We can express the functions in Exercise 3 algebraically as

f(x) = _____

g(x) = _____

(f ○ g)(x) = _____

(g ○ f)(x) = _____

3. If the rule of the function f is “add one” and the rule of the function g is “multiply by 2,” then the rule of f ○ g is “____________________”, and the rule of g ○ f is “____________________.”

To determine

To evaluate: The values of functions $f\left(x\right)$, $g\left(x\right)$, $\left(f\circ g\right)\left(x\right)$ and $\left(g\circ f\right)\left(x\right)$ if the rule of the function f is add one and the rule of the function g is multiply by 2.

Answer to Problem 4E

The values of function $f\left(x\right)$ is $g\left(x\right)$ is $2x$, $\left(f\circ g\right)\left(x\right)$ is $2x+1$, $\left(g\circ f\right)\left(x\right)$ is $2\left(x+1\right)$.

Explanation of Solution

Section1:

The rule of the function f is adding one.
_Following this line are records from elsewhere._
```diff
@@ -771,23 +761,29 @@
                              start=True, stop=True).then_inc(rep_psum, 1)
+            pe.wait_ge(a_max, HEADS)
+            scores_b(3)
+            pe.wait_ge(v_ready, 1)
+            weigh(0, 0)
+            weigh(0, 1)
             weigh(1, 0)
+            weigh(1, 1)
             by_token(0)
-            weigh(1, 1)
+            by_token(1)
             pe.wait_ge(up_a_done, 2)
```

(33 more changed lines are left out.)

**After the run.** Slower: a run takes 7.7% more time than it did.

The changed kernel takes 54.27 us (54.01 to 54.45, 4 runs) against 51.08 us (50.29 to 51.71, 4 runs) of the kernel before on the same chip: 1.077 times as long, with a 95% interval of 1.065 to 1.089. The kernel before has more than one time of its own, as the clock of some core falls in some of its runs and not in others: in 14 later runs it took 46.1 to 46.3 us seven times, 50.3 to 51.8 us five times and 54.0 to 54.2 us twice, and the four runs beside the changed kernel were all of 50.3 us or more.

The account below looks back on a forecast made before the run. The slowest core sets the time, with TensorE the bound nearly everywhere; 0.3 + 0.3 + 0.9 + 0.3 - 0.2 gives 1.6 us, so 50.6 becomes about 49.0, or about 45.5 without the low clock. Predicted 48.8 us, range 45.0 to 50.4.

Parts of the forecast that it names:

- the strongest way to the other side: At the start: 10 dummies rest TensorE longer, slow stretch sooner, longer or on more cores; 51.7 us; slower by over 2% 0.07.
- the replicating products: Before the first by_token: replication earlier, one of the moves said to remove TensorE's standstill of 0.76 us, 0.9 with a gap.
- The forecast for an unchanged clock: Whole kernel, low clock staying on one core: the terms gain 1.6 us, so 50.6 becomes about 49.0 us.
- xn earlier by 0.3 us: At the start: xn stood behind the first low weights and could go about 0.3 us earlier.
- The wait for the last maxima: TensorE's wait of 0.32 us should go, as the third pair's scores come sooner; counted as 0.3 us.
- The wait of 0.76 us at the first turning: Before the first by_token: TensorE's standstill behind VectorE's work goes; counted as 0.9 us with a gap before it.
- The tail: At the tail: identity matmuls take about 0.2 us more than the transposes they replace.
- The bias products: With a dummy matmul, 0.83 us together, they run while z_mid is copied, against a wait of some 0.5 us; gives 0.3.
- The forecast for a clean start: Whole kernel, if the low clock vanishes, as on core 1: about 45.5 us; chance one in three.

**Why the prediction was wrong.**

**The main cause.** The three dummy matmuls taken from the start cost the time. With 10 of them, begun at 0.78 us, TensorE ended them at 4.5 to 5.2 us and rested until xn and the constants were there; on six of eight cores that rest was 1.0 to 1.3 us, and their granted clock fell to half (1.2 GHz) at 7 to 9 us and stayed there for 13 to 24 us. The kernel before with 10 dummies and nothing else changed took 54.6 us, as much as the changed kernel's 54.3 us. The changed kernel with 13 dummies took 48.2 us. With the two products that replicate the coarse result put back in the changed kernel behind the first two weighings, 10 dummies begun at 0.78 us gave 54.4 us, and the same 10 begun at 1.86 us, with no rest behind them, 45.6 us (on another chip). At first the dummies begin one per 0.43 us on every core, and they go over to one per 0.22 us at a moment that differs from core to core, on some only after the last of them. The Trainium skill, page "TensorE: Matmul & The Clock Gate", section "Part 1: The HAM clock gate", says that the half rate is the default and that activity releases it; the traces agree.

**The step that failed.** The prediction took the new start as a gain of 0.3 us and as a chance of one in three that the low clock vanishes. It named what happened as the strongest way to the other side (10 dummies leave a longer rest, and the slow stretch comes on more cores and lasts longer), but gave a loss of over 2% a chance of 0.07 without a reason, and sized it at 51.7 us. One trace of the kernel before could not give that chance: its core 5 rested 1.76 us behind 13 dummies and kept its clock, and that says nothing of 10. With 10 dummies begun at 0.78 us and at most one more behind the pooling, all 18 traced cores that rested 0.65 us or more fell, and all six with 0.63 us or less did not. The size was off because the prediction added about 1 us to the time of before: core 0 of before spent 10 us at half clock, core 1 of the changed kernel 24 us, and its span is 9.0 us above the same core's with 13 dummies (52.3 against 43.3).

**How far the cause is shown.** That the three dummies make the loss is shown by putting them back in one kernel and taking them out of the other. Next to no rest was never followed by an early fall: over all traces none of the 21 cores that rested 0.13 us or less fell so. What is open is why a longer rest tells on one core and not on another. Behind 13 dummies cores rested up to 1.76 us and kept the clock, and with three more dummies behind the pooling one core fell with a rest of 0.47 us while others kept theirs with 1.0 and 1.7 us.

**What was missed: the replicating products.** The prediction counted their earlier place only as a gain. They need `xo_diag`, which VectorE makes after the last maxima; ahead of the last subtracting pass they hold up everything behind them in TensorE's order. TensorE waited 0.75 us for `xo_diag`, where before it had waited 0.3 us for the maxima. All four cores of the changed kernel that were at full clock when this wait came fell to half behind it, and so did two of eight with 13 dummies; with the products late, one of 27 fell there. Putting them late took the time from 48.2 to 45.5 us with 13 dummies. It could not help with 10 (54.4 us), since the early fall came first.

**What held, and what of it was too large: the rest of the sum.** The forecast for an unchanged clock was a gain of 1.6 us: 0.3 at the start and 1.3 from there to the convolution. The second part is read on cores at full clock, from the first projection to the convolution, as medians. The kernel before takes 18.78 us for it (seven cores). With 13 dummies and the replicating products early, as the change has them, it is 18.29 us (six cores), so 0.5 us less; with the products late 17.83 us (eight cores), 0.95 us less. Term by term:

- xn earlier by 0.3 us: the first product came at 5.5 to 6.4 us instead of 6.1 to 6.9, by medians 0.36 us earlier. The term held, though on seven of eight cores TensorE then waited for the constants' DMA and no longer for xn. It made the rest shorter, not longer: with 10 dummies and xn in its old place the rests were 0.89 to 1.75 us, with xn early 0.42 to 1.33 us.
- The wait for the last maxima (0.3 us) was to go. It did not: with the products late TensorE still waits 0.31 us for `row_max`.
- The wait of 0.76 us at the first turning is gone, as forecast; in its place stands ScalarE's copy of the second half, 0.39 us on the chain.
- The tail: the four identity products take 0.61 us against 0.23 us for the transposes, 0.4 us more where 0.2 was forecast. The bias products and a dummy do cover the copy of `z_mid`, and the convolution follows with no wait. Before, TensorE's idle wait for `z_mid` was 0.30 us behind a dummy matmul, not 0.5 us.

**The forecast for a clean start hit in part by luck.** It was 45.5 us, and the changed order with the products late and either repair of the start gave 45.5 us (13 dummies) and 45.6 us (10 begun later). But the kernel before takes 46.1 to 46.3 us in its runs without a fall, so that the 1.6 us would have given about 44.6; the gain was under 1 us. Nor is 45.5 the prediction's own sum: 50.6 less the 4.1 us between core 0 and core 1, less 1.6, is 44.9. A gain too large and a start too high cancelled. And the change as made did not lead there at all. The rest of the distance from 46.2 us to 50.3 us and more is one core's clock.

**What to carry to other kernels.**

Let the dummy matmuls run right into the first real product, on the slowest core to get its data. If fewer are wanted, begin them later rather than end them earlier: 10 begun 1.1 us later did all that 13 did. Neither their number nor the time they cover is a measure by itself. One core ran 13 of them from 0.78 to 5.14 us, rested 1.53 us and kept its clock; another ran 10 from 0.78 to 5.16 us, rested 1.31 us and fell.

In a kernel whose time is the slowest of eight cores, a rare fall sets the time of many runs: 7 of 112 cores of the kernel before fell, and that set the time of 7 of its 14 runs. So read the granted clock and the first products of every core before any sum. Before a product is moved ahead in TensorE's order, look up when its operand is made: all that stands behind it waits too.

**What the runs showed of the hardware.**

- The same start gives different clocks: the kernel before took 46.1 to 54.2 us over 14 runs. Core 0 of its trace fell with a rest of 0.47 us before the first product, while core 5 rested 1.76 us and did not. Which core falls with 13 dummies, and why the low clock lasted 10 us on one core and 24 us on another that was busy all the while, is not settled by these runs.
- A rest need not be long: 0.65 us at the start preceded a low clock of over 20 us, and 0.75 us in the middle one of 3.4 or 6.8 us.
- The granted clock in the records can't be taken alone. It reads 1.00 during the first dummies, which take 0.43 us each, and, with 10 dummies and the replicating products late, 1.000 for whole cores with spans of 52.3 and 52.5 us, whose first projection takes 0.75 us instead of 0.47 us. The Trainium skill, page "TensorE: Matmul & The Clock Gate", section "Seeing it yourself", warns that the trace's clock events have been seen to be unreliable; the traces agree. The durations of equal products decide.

So, the value of function $f\left(x\right)$ is added by one.

$f\left(x\right)=x+1$

Thus, the value of function $f\left(x\right)$ is $x+1$.

Section2:

The rule of the function f is multiply by 2.

So, the value of function $g\left(x\right)$ is multiplied by one.

$g\left(x\right)=2x$

Thus, the value of function $g\left(x\right)$ is $2x$.

Section3:

The rule of the function f is add one and the rule of the function g is multiply by 2.

From section 2:

The value of function $f\left(x\right)$ is $x+1$.

From section3:

The value of function $g\left(x\right)$ is $2x$.

The function $f\circ g$ is called the compositions of functions f and g and the domain of $f\circ g$ is set of all x in the domain of g such that $g\left(x\right)$ is in the domain of f, that means,

$\left(f\circ g\right)\left(x\right)=f\left(g\left(x\right)\right)$

Substitute the values of $f\left(x\right)$ and $g\left(x\right)$ in above formula,

$\begin{array}{c}\left(f\circ g\right)\left(x\right)=f\left(2x\right)\\ =2x+1\end{array}$

Thus, the value of function $\left(f\circ g\right)\left(x\right)$ is $2x+1$.

Section4:

The rule of the function f is add one and the rule of the function g is multiply by 2.

From section 2:

The value of function $f\left(x\right)$ is $x+1$.

From section3:

The value of function $g\left(x\right)$ is $2x$.

The function $g\circ f$ is called the compositions of functions g and f and the domain of $g\circ f$ is set of all x in the domain of f such that $f\left(x\right)$ is in the domain of g, that means,

$\left(g\circ f\right)\left(x\right)=g\left(f\left(x\right)\right)$

Substitute the values of $f\left(x\right)$ and $g\left(x\right)$ in above formula,

$\begin{array}{c}\left(g\circ f\right)\left(x\right)=g\left(x+1\right)\\ =2\left(x+1\right)\end{array}$

Thus, the value of function $\left(g\circ f\right)\left(x\right)$ is $2\left(x+1\right)$.